Олюшка, ничего не понимая, смотрела испуганными глазами то на родного деда Данилу, то на не родную, чего совсем не подозревала, бабку Пелагею, пестовавшую ее с невиданным терпением и нежностью, отчего в селе посмеивались: «Пелагея трясется над Олюшкой, как над разбитым яйцом. Думает, две из нее вырастет...»

Тетка Пелагея заплакала, уже не таясь, и села на табуретку:

— Ты не мужик, а кугут, ей-богу. Одно свое кукарекаешь... Сам по чужим хатам шляешься, а вину на меня сворачиваешь...

Как ссорились дед с бабкой дальше, Олюшка уже не слышала, потому что вышла во двор и стала думать: «Деда дома часто нет, потому что он в кугута превращается. Только вот в которого... Их красный петух совсем не смахивал на деда Данилу — был пугливый и маленький, а дед Данила — огромный и бесстрашный».

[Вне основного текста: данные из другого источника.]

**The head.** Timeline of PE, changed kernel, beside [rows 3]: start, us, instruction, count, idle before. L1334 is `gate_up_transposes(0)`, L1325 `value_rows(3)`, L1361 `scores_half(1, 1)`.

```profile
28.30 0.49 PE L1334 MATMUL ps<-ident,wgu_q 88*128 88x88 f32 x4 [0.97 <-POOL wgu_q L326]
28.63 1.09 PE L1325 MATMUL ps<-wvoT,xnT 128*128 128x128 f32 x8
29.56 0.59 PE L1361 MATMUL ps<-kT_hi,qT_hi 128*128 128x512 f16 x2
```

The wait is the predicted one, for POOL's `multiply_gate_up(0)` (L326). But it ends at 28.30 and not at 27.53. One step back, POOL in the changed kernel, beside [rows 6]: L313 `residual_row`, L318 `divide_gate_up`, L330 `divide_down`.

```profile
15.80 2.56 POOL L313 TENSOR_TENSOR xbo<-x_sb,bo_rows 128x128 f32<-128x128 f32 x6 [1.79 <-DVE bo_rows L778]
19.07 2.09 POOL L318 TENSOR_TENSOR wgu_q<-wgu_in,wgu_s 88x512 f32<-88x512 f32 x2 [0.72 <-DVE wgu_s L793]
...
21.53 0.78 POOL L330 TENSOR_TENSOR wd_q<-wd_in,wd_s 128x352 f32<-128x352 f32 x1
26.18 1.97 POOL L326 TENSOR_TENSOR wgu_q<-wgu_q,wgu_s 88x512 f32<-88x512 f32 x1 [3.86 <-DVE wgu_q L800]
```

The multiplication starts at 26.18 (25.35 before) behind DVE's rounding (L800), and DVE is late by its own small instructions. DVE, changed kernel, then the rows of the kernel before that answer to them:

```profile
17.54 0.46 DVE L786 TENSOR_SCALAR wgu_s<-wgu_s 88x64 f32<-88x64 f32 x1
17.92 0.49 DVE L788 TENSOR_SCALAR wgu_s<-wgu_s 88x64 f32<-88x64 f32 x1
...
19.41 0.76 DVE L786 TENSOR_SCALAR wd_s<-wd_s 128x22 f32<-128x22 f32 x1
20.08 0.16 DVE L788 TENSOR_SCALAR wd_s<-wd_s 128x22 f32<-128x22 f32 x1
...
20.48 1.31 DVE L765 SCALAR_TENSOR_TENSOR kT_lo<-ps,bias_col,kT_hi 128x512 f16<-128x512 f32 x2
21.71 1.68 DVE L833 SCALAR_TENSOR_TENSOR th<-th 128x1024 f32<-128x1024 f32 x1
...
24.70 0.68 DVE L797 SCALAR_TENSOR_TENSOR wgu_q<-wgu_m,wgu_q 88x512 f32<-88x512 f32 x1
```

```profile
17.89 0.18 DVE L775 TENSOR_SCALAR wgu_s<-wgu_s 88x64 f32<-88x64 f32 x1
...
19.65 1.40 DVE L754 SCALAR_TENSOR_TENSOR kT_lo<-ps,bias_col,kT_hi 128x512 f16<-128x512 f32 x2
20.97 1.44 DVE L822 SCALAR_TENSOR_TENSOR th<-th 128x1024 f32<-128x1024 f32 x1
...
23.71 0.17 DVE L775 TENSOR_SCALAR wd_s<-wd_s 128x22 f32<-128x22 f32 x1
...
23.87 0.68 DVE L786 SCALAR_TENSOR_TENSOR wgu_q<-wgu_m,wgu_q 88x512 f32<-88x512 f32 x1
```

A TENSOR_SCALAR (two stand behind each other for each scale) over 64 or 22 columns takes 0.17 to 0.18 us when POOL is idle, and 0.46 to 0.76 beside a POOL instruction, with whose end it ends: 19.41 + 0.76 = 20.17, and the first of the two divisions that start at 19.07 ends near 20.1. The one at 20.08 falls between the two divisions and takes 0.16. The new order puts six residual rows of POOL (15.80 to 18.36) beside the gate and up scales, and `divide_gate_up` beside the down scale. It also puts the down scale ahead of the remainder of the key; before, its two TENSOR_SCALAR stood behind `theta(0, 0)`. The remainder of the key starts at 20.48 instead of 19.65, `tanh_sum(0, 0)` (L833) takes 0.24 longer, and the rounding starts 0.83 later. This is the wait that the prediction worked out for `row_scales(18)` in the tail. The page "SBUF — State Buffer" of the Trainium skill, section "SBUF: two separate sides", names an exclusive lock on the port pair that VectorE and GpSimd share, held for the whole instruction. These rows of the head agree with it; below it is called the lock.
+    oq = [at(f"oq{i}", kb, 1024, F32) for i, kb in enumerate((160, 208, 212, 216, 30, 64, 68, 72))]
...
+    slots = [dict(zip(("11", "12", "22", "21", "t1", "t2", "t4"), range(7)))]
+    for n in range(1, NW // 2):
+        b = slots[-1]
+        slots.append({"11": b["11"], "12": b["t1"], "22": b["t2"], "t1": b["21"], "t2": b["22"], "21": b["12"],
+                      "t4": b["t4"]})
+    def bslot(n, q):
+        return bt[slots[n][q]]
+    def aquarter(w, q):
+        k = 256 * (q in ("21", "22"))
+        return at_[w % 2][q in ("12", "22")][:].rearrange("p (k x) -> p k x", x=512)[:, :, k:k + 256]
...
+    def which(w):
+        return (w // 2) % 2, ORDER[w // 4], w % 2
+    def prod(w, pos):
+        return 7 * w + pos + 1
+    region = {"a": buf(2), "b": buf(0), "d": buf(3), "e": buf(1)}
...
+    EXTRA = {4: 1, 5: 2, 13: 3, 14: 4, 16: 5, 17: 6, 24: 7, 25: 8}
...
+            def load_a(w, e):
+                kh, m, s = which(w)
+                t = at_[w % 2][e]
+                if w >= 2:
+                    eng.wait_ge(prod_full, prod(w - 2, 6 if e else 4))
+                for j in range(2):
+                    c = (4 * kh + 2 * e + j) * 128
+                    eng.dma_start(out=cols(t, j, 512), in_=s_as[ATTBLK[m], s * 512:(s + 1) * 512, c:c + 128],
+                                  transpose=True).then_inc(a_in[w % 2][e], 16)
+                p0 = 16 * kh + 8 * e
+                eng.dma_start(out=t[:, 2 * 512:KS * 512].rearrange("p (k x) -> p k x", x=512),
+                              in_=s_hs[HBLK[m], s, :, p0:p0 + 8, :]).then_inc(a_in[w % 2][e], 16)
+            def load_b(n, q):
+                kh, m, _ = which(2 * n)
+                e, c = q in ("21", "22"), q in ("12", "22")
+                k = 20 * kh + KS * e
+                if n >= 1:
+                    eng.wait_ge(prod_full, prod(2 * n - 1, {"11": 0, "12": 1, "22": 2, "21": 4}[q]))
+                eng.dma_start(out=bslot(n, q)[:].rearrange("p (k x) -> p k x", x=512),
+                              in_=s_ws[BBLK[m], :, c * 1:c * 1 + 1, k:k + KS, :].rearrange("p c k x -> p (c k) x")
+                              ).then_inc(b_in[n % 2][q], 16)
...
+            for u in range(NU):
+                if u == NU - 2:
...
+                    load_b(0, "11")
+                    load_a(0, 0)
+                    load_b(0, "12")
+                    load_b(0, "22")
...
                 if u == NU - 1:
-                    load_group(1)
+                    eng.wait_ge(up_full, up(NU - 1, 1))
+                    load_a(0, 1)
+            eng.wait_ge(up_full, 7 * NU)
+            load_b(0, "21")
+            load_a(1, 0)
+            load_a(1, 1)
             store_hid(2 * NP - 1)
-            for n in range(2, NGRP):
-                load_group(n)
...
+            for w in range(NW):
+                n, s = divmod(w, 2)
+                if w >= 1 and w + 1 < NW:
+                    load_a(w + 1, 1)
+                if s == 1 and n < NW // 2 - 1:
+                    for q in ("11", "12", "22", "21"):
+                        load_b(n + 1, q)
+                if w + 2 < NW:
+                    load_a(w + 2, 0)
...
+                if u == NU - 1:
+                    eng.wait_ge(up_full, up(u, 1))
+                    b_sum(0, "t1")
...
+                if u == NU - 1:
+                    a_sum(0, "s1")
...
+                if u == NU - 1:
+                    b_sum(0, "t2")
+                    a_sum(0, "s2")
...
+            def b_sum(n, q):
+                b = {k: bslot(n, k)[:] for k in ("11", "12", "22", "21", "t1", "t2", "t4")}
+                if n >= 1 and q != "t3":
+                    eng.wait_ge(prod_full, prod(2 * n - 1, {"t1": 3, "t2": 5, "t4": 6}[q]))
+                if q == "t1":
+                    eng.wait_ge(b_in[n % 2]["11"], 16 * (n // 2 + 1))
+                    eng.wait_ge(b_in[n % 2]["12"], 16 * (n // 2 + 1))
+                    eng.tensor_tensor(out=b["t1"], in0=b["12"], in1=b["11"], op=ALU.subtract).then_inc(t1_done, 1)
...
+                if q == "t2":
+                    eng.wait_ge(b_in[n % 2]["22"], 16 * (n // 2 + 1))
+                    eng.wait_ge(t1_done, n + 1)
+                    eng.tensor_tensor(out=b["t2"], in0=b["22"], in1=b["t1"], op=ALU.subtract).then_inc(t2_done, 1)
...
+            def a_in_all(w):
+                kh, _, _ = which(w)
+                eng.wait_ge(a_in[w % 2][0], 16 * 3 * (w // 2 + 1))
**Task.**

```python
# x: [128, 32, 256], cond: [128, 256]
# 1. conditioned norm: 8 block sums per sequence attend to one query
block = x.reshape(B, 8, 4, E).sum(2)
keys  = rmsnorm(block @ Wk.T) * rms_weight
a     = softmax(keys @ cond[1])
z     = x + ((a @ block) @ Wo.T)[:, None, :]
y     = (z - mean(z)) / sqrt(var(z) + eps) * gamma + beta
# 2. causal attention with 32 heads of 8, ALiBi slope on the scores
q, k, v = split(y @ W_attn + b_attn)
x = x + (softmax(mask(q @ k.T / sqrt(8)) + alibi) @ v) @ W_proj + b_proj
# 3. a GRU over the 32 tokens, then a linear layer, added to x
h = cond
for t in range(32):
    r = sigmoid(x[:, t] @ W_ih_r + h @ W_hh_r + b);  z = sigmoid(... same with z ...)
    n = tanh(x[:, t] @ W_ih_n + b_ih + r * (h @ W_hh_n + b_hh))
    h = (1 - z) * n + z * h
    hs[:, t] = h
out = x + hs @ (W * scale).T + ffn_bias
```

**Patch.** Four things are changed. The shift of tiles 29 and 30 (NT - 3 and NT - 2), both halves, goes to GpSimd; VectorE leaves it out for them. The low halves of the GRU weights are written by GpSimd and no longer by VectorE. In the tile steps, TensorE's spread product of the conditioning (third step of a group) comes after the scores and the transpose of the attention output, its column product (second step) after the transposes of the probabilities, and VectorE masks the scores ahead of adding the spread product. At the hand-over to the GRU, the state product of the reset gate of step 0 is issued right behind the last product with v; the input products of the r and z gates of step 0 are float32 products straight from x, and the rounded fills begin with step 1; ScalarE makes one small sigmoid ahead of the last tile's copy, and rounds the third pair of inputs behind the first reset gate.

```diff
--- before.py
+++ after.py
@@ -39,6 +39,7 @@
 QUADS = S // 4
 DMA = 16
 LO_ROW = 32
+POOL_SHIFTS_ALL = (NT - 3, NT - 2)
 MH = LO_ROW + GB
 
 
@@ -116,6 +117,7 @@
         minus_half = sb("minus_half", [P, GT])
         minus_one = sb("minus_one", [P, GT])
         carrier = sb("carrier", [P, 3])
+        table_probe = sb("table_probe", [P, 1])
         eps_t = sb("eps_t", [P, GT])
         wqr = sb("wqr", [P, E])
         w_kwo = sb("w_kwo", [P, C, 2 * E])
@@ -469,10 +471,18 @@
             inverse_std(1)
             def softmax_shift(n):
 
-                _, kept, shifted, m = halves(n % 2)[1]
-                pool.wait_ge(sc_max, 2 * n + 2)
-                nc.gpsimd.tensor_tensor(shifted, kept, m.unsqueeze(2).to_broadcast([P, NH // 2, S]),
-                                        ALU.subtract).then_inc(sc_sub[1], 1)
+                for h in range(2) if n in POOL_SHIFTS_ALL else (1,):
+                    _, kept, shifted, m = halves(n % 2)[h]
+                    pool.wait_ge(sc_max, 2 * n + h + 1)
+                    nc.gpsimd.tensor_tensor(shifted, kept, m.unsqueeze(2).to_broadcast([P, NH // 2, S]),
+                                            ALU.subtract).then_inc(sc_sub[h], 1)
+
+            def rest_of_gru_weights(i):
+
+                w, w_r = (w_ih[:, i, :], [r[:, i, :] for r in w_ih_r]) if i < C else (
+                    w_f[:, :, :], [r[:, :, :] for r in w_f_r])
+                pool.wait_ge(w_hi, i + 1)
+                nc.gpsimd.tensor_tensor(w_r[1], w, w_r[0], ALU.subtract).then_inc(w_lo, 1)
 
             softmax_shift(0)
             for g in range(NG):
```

Зато петух соседки Машуни показался Олюшке очень знакомым, и она, открыв кухонную дверь, за которой дед Данило хлебал сердито борщ, а баба Пелагея тихонько вслипывала, радостно сообщила:

— А дед на сивого петуха похожий...

Дядька Данила, подняв тарелку с недоеденным борщом, запустил ею в тетку Пелагею и, побагровев лицом так, что, обметанное сединою, оно показалось Олюшке огненным, затрубил:

— А все ты научаешь ребенка глупостям.

... Глупостям — не глупостям, а Олюшка уже точно догадалась, что дед Данило сивому петуху родственник, а тетка Пелагея твердо уверилась: седина в бороду, а бес в ребро — это про ее Данилу.

Потерял рассудок Данила на старости лет из-за смуглой и красивой молодухи Мани, живущей на отшибе вдовою.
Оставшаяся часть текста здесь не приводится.